Cardiovascular disease (CVD) is a multifactorial disorder and, according to the World Health Organization (WHO), it is still the largest cause of death in the world. In the light of the latest research, it seems that oxidative stress may play a key role in the development and progression of atherosclerosis. Direct measurement of free radicals in the body is difficult because their half-life is very short and therefore they do not accumulate in sufficient amounts to be detected. However, there are some indirect ways of measuring oxidative stress in the blood that can be used. A population of individuals who underwent low-dose computed tomography (LDCT) screening for lung cancer in 2016-2017 was selected for the current project.
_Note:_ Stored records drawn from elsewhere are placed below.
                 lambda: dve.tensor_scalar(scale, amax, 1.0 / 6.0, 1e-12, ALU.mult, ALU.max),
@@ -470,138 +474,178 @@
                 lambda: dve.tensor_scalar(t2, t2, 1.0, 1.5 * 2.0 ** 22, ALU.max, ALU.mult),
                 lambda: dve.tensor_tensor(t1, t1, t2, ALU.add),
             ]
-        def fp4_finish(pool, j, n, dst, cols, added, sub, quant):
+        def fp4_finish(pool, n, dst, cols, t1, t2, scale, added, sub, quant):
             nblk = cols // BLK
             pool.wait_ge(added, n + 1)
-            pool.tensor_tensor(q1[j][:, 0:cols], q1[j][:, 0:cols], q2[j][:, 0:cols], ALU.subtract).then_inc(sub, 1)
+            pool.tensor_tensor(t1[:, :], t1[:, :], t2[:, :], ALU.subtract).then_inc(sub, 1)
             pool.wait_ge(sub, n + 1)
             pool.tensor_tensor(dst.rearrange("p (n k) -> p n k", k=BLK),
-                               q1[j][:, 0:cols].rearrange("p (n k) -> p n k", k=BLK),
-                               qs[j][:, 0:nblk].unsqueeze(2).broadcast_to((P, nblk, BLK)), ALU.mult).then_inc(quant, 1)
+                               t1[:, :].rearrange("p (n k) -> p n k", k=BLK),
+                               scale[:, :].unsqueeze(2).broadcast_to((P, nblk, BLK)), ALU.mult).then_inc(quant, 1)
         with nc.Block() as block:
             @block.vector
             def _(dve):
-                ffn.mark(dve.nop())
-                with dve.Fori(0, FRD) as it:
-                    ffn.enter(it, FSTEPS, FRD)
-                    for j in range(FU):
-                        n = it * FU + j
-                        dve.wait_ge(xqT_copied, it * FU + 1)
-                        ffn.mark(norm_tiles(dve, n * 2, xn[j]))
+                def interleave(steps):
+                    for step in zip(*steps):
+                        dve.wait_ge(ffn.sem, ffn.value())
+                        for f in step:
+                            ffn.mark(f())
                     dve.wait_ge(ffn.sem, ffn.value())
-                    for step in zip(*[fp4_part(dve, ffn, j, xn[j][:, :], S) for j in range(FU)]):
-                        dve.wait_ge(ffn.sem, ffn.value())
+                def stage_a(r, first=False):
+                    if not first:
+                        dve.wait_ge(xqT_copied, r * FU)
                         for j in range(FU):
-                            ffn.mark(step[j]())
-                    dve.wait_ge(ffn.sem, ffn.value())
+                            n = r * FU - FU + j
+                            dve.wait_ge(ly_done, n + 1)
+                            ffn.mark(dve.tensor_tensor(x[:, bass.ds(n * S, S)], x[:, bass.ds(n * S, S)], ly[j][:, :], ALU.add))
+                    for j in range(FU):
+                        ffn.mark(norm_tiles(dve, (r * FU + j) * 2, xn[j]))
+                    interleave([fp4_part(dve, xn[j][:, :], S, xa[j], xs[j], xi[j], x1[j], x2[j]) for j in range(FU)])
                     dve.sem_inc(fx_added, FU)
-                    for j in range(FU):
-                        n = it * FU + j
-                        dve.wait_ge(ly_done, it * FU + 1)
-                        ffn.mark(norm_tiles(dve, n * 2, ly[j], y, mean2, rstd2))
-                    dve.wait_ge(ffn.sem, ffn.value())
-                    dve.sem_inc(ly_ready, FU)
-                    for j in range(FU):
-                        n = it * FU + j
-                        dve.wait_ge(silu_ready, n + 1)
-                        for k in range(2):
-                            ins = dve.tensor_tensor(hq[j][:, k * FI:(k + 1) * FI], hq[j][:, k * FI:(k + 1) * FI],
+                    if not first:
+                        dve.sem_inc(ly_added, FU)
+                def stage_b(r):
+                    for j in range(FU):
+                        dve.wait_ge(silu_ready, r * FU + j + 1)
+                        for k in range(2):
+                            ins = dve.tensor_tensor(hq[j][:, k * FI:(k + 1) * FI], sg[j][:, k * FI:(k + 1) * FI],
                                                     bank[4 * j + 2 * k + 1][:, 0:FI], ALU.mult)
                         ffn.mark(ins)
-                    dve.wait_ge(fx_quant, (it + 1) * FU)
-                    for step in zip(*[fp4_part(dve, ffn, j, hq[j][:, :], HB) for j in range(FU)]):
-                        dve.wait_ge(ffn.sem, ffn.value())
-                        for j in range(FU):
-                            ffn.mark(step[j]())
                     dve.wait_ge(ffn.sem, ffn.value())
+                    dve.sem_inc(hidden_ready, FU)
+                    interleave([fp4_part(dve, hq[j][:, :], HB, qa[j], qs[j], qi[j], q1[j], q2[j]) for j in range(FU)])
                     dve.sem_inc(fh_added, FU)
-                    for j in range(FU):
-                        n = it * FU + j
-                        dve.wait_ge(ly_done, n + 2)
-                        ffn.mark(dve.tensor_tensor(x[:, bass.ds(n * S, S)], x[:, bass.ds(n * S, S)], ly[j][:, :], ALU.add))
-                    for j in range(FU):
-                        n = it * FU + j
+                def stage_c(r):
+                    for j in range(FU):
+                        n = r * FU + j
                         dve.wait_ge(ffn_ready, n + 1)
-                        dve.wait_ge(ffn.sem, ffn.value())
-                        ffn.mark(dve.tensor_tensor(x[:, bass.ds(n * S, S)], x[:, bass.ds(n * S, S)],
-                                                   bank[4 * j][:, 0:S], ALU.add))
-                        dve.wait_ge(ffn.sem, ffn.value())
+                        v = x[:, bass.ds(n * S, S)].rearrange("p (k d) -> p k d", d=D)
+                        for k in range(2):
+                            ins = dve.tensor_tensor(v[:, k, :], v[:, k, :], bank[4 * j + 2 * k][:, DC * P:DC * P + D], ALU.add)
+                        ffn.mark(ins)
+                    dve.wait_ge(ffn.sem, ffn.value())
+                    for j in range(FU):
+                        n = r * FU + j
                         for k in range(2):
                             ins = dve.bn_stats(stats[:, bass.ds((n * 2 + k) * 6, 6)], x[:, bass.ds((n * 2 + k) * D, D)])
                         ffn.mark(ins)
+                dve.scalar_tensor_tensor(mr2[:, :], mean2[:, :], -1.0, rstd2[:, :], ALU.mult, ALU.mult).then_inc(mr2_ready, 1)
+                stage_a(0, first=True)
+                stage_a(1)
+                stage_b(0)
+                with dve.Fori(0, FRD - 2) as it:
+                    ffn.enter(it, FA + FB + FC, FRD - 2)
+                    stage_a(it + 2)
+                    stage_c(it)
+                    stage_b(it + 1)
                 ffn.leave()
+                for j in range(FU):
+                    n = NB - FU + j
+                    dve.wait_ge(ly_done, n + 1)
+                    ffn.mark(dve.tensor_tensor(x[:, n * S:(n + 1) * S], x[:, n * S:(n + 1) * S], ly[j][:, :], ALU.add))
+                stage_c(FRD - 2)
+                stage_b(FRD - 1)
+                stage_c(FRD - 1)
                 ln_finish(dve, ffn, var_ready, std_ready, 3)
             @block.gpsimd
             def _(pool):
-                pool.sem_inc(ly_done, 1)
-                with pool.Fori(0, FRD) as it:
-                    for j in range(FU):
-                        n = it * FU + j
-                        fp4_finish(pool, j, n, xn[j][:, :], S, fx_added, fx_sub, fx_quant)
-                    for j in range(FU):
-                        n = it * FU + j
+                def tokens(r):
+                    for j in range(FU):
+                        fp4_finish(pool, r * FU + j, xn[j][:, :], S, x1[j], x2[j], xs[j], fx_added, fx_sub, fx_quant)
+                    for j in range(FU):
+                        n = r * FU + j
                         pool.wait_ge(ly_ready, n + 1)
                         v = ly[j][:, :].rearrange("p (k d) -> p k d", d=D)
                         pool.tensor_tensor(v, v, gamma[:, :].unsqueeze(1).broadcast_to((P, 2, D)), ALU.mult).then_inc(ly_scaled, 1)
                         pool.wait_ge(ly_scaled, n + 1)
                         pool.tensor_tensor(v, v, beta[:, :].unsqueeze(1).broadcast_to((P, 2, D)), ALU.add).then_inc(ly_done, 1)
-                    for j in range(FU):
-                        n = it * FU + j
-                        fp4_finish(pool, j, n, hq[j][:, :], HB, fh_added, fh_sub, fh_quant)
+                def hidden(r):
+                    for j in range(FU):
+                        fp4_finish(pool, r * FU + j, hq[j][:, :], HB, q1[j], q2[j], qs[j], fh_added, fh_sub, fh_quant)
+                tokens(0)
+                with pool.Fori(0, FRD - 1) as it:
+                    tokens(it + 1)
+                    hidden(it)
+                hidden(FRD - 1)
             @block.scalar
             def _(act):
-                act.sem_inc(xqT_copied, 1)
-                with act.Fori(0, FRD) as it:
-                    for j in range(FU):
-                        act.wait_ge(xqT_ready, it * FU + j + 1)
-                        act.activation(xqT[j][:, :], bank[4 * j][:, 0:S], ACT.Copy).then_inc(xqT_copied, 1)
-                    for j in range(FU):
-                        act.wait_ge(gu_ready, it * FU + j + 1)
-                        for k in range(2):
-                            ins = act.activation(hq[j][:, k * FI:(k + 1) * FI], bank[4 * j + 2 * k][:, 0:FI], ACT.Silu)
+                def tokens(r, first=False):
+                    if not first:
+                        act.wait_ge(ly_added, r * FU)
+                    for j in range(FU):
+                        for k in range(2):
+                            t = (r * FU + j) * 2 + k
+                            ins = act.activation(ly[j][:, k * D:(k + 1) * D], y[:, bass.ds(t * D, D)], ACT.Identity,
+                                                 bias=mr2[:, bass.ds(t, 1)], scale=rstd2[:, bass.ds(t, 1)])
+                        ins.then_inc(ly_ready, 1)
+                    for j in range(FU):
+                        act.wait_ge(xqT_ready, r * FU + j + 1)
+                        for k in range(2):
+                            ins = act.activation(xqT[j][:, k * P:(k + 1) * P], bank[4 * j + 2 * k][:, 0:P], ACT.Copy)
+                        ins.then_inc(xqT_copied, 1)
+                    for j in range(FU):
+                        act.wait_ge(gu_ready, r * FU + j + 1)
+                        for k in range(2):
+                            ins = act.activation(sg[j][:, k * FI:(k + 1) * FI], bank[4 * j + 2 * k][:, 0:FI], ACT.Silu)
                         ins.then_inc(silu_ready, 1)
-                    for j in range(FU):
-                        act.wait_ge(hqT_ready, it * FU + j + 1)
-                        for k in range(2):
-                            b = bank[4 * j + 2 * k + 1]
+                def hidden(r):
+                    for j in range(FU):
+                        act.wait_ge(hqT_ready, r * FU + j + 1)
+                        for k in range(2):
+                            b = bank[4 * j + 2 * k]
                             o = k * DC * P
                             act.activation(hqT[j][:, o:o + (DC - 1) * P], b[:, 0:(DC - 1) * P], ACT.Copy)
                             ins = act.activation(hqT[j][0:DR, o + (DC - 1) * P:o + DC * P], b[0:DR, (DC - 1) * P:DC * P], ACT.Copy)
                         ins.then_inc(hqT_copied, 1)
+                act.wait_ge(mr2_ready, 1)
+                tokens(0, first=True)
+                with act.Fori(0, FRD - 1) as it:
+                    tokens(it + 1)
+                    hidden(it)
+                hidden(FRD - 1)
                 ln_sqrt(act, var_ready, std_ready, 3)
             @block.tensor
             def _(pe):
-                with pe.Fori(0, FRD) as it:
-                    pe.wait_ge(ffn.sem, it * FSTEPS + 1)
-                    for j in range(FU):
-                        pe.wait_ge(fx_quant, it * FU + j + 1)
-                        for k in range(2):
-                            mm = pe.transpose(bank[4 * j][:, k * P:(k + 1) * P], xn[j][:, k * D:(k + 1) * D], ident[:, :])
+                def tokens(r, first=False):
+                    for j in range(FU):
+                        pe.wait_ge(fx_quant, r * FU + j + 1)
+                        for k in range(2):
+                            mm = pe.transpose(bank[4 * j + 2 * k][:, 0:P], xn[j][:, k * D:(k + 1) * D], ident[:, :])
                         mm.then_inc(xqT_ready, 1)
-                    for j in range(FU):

The study included people who had not been diagnosed with cancer, but were diagnosed with coronary atherosclerosis defined as the coronary artery calcium score (CAC score) - as an additional parameter. People with healthy coronary arteries were selected as a control group for comparison. It is planned to carry out a wide-scale molecular analysis related to oxidative stress in this group of people: analysis of the extended lipid profile, biochemical parameters, determination of non-targeted metabolomics, microRNA levels and genetic polymorphisms (SNVs).

We congratulate all the winners on their success and wish them satisfaction with their research!